16.2.4 Structured Reporting

A very important task of PI-RADS is to simplify and standardize the terminology and content of radiology reports and to enhance interdisciplinary communications with referring clinicians. A comprehensive mpMRI report should therefore include the following contents:

The volume of prostate should be reported according to the ellipsoid formula: maximum AP diameter × maximum transverse diameter × maximum longitudinal diameter × 0.52. PI-RADS version 2.1 suggests that maximum AP and longitudinal diameters be measured on a mid-sagittal T2W image if obtained, and that maximum transverse diameter measurement is made on an axial T2W image. PI-RADS scores are assigned to up to 4 intraprostatic lesions with overall score ≥ 3. In case of multiple lesions, an index lesion should be defined. The index lesion is the one with the highest PI-RADS score. In case multiple lesions qualify for the highest PI-RADS score, extraprostatic extension (EPE) outweighs lesion size. For each lesion a PI-RADS score is assigned to a visual snapshot, or the series and the image number where the lesion is best visualized should be reported to assist the selection of optimal images for MRI/US fusion-guided prostate biopsy. The lesion size also needs to be reported. Measurement of each lesion is preferred on the axial images, the DWI sequence should be used for peripheral zone lesions and the T2-weighted images for transition zone lesions. If a lesion is not well delineated on the axial sequences then another plane can be used.

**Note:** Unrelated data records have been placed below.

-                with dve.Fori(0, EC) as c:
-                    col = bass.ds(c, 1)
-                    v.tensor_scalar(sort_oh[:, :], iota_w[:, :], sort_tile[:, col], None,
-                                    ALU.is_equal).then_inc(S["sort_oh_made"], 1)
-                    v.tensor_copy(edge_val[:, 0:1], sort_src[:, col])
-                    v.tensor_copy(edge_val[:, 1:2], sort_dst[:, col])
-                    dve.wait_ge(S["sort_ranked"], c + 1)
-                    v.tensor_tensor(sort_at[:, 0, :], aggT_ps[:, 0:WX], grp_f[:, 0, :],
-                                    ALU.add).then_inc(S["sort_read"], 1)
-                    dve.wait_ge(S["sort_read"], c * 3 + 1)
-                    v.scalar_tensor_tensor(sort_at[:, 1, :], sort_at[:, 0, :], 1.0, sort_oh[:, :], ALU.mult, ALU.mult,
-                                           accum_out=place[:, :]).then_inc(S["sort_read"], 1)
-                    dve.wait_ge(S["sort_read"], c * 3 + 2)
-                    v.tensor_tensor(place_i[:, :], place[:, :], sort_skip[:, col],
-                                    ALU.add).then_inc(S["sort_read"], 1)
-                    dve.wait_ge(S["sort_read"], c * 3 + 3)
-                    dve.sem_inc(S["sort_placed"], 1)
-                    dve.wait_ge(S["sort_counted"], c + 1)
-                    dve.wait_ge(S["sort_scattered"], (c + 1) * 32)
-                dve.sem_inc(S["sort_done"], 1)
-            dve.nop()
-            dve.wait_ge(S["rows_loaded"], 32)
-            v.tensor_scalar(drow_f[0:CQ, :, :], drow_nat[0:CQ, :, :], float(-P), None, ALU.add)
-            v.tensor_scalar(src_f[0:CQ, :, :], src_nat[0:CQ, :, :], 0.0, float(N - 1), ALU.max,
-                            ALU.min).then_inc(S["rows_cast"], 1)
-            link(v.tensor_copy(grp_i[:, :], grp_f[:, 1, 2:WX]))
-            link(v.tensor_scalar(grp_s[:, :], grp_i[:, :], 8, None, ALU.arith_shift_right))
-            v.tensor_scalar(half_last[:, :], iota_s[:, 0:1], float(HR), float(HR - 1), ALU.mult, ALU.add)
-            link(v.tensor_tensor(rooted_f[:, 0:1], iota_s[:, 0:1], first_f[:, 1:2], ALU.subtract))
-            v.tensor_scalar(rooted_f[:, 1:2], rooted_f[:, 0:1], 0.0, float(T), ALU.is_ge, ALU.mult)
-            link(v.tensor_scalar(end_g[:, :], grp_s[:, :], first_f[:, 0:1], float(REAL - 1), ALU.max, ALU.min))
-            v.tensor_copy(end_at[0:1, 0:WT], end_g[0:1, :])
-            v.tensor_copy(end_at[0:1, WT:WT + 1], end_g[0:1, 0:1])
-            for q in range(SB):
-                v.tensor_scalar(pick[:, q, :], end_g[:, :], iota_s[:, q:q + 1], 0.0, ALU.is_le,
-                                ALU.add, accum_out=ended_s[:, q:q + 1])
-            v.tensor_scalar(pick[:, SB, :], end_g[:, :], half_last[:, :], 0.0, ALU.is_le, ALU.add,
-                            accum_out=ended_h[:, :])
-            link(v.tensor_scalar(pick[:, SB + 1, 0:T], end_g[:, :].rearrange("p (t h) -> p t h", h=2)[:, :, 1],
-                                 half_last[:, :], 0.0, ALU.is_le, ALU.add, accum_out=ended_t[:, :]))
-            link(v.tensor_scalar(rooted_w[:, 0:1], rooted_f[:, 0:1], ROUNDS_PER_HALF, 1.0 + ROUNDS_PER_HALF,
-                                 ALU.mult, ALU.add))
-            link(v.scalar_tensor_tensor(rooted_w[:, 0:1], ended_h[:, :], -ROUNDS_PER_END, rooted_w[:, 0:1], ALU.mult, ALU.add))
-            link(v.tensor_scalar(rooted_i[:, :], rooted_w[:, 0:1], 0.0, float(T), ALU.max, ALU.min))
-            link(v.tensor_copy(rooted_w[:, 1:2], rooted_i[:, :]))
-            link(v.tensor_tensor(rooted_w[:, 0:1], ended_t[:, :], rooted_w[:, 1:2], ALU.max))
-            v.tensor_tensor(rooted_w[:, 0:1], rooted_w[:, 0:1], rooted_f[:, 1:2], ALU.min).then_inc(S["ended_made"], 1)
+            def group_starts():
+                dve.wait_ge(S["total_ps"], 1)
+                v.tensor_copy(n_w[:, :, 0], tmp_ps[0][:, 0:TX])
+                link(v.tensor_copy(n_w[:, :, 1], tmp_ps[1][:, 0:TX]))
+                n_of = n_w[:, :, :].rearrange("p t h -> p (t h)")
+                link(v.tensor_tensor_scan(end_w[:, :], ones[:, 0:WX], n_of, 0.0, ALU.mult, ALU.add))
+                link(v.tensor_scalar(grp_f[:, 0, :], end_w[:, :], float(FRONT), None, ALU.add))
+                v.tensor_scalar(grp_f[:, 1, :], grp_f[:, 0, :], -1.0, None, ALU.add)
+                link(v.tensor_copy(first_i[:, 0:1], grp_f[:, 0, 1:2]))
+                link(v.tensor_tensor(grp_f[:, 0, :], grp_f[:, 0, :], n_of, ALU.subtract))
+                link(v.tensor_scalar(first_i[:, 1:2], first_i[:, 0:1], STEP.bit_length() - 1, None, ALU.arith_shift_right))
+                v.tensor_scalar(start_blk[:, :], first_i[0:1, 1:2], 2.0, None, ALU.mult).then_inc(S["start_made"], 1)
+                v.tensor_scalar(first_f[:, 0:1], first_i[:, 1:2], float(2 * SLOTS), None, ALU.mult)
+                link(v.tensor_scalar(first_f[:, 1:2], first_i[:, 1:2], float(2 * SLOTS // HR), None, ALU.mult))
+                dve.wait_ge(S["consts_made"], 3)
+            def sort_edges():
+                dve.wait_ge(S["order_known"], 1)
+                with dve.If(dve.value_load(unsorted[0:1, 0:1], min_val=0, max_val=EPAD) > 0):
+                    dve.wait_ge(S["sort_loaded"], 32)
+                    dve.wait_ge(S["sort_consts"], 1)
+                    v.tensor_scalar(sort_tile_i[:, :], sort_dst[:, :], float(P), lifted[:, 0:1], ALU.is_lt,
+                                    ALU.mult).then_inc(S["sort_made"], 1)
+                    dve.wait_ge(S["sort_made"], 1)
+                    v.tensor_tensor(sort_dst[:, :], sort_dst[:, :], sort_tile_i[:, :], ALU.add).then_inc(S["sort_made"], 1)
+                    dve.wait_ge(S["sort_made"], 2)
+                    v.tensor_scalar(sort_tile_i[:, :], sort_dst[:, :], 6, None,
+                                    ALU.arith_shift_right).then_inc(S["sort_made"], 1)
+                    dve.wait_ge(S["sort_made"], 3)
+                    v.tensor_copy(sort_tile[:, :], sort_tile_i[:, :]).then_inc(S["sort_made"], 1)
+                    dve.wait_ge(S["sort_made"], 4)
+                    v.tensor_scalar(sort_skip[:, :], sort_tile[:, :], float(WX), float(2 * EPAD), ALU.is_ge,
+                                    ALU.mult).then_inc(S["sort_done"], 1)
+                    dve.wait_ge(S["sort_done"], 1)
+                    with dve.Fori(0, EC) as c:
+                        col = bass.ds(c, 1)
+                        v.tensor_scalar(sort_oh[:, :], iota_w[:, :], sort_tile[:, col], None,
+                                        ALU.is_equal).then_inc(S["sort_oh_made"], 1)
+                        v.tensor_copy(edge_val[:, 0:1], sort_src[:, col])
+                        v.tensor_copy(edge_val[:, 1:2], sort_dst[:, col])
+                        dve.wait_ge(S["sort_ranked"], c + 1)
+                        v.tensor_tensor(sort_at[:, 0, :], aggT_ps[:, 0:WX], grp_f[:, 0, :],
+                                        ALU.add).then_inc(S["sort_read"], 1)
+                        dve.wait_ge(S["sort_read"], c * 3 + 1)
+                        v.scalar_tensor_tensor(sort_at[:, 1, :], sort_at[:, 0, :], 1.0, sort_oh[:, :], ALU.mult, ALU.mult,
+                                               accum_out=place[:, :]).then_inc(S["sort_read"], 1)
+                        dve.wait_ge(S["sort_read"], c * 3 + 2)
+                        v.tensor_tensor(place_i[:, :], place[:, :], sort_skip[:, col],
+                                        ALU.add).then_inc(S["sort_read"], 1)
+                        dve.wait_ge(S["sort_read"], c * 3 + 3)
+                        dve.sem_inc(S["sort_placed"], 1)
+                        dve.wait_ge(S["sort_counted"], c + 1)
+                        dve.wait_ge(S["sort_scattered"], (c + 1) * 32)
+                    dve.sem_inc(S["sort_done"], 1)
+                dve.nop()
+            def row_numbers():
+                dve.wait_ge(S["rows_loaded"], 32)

Another crucial element of a full PI-RADS report is a sector map in which the lesions should be indicated, since this particularly enhances the communication with referring physician teams. For this matter, the prostate is subdivided into three axial regions craniocaudally, the base, the midgland and the prostatic apex. The seminal vesicles should also be included for cases of extraprostatic extension. The zonal anatomy (peripheral zone, transition zone, central zone and anterior fibromuscular stroma) and the urethra should also be incorporated into the sector map.

16.3 Conclusion

Comprehensive multiparametric MRI of the prostate should include lesion scoring and reporting according to the PI-RADS system. This will assist to achieve a high level of diagnostic accuracy and assure a thriving communication with the multidisciplinary care team.